Just as the drone is an appropriate metaphor for the current age of globalization, the thistle captures the essence of tribal societies.

March 14, 2013

Drone launched from the USS Lassen in September 2010.Credit: Roberto Ruvalcaba/US Navy-Flickr (CC BY 2.0)

By 2012, the United States, in a move typical for its propensity to opt for excess in any matter of security, had commissioned just under 20,000 drones. About half of these are in use.

Ignoring the moral debate, drone operators are equally infatuated with the weapon and the sense of power it gives them. It leaves them “electrified” and “adrenalized.” Flying a drone is said to be “almost like playing the computer game Civilization,” a “sci-fi” experience.

A U.S. drone operator in New Mexico revealed the extent to which individuals across the world can be observed in their most private moments. “We watch people for months,” he said. “We see them playing with their dogs or doing their laundry. We know their patterns, like we know our neighbors’ patterns.

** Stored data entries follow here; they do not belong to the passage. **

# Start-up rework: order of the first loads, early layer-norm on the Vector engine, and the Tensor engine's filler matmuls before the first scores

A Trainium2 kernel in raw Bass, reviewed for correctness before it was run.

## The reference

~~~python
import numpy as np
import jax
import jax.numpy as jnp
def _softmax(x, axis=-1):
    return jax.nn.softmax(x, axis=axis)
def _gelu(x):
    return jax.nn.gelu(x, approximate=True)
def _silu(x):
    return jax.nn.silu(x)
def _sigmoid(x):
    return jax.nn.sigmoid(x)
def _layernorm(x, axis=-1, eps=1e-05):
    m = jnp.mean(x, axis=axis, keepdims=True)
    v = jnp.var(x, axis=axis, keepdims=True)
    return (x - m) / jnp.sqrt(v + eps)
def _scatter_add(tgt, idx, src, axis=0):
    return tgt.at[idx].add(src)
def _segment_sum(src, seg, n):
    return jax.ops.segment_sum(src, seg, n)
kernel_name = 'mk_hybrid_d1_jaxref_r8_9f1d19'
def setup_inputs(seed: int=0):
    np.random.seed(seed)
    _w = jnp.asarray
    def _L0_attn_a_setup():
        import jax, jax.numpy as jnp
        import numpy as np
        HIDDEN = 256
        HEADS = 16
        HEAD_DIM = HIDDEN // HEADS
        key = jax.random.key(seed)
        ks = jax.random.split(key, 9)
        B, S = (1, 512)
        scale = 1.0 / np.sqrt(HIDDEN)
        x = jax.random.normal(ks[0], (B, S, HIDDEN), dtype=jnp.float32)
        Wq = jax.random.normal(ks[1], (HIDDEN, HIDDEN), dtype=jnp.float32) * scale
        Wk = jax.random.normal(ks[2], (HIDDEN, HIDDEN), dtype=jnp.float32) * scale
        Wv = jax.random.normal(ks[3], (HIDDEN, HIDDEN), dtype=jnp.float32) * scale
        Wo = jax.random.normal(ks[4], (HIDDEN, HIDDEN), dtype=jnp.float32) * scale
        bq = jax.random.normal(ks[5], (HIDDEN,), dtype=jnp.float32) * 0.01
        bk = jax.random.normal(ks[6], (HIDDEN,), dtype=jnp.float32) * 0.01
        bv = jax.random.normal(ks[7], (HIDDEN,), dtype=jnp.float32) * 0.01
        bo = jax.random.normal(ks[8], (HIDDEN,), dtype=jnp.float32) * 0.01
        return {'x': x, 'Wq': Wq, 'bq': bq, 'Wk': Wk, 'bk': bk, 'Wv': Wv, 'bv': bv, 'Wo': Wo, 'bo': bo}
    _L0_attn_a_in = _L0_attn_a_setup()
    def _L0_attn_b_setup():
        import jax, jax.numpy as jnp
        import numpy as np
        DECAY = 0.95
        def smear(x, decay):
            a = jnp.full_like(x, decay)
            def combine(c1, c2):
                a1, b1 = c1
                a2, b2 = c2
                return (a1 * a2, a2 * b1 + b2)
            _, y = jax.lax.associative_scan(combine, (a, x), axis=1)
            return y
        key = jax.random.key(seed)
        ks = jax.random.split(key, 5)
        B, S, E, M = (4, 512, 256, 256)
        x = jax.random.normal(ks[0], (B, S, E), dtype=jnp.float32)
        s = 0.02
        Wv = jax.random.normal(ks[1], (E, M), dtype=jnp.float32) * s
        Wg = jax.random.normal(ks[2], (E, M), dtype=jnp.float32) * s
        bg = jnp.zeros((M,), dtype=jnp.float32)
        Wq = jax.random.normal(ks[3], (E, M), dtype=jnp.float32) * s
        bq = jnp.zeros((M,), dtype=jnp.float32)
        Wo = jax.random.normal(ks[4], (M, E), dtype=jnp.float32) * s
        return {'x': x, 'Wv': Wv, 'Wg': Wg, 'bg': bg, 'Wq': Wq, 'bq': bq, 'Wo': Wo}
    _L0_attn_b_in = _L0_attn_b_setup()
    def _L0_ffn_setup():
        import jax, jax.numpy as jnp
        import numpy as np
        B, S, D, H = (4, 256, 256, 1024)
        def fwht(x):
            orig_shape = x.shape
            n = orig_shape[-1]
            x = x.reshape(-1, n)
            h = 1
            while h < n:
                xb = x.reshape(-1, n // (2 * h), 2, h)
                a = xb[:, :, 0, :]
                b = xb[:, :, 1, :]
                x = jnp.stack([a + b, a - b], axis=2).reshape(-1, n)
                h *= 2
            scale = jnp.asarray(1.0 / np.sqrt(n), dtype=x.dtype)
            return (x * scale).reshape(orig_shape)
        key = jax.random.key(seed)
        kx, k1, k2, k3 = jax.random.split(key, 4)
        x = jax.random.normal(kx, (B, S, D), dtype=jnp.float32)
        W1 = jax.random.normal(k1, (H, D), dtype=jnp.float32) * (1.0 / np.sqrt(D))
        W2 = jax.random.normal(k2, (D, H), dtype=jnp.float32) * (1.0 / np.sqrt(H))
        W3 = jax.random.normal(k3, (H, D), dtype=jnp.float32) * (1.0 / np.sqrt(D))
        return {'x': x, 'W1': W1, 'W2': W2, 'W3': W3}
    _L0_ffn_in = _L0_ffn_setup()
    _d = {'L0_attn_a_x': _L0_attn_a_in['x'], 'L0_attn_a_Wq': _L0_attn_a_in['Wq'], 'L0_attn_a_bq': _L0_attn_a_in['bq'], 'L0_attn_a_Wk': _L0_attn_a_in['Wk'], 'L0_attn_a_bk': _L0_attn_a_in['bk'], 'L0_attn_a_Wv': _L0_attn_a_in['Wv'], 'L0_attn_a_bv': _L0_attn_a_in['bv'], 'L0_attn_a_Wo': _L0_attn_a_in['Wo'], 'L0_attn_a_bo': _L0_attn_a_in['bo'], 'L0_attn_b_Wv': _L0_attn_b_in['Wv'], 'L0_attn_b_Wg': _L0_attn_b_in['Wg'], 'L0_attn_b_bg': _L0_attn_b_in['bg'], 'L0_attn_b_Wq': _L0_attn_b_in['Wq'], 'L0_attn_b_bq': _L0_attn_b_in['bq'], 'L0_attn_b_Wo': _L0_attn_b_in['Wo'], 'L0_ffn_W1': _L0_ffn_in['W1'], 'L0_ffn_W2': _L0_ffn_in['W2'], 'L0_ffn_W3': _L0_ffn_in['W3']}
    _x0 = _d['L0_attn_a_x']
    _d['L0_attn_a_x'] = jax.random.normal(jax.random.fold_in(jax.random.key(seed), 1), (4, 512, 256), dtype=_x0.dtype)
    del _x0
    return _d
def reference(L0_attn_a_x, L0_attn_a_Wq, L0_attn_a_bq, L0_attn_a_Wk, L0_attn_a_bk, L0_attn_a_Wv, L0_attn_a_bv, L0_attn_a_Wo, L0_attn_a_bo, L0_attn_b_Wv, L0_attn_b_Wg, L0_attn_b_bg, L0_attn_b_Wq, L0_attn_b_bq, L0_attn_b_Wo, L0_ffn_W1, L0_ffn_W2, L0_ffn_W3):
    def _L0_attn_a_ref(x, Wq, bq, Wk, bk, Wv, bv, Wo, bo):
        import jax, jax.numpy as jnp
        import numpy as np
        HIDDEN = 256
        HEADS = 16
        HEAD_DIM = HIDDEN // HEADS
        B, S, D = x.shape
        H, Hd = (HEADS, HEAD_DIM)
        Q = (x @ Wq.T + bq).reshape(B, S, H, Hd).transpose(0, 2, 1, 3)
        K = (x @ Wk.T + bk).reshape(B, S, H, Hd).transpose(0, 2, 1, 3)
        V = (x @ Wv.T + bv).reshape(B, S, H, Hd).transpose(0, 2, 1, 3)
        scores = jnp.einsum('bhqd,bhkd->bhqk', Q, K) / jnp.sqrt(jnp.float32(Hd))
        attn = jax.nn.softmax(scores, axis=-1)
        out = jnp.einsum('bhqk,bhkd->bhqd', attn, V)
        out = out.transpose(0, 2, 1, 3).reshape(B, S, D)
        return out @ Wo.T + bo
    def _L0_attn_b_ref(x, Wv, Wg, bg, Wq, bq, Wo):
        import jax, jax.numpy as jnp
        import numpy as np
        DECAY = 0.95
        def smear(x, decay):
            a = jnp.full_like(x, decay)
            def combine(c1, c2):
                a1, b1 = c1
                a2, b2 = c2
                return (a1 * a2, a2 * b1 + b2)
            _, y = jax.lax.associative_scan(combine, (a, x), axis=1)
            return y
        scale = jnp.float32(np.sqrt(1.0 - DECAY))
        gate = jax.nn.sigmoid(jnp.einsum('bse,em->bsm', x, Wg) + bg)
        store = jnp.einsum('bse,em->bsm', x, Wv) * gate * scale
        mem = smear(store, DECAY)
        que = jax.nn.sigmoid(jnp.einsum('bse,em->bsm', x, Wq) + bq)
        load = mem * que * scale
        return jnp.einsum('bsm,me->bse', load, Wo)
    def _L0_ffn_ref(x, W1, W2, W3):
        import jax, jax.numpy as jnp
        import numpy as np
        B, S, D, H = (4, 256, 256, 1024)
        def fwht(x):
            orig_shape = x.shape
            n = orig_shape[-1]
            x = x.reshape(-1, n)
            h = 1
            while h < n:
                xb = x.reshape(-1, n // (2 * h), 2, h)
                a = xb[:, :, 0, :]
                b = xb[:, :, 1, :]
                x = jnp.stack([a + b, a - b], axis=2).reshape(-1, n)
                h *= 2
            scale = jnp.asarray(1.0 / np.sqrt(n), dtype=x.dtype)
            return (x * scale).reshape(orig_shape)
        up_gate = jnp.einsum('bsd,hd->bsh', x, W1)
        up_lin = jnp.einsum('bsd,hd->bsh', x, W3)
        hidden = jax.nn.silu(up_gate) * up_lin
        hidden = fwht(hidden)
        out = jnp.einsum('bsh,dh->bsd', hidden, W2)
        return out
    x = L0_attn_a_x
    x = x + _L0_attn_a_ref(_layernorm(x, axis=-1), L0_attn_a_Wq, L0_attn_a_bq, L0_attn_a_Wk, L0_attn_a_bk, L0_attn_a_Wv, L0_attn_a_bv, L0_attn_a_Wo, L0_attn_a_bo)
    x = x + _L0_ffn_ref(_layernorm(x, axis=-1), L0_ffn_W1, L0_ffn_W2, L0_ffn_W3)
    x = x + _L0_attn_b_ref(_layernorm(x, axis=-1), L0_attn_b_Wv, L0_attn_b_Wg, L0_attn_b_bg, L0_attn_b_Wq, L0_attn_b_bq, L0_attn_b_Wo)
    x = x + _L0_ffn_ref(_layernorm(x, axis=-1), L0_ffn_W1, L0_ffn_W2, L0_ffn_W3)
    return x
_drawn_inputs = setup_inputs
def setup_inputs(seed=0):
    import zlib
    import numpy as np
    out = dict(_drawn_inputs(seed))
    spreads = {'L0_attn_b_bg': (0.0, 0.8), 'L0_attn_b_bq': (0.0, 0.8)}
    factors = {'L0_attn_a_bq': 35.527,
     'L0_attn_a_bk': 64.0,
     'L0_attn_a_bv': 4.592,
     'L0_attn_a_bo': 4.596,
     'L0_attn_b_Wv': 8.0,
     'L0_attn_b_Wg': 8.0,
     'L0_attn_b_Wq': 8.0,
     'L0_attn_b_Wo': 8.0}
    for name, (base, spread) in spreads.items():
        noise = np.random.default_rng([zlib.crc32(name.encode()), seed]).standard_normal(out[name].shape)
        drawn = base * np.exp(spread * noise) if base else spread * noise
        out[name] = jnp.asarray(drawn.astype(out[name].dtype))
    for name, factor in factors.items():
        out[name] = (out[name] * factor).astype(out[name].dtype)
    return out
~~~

We even go to their funerals.”

Another drone operator spoke of watching people having sex at night through infrared cameras. The last statement, in particular, has to be read keeping in mind the importance Muslim tribal peoples give to notions of modesty and privacy.

The victims of all drone attacks are, in effect, treated like insects. That description is not my invention, but a reflection of the military slang for a successful strike. The victim that is blown apart on the screen in a display of blood and gore is called “bug splat.”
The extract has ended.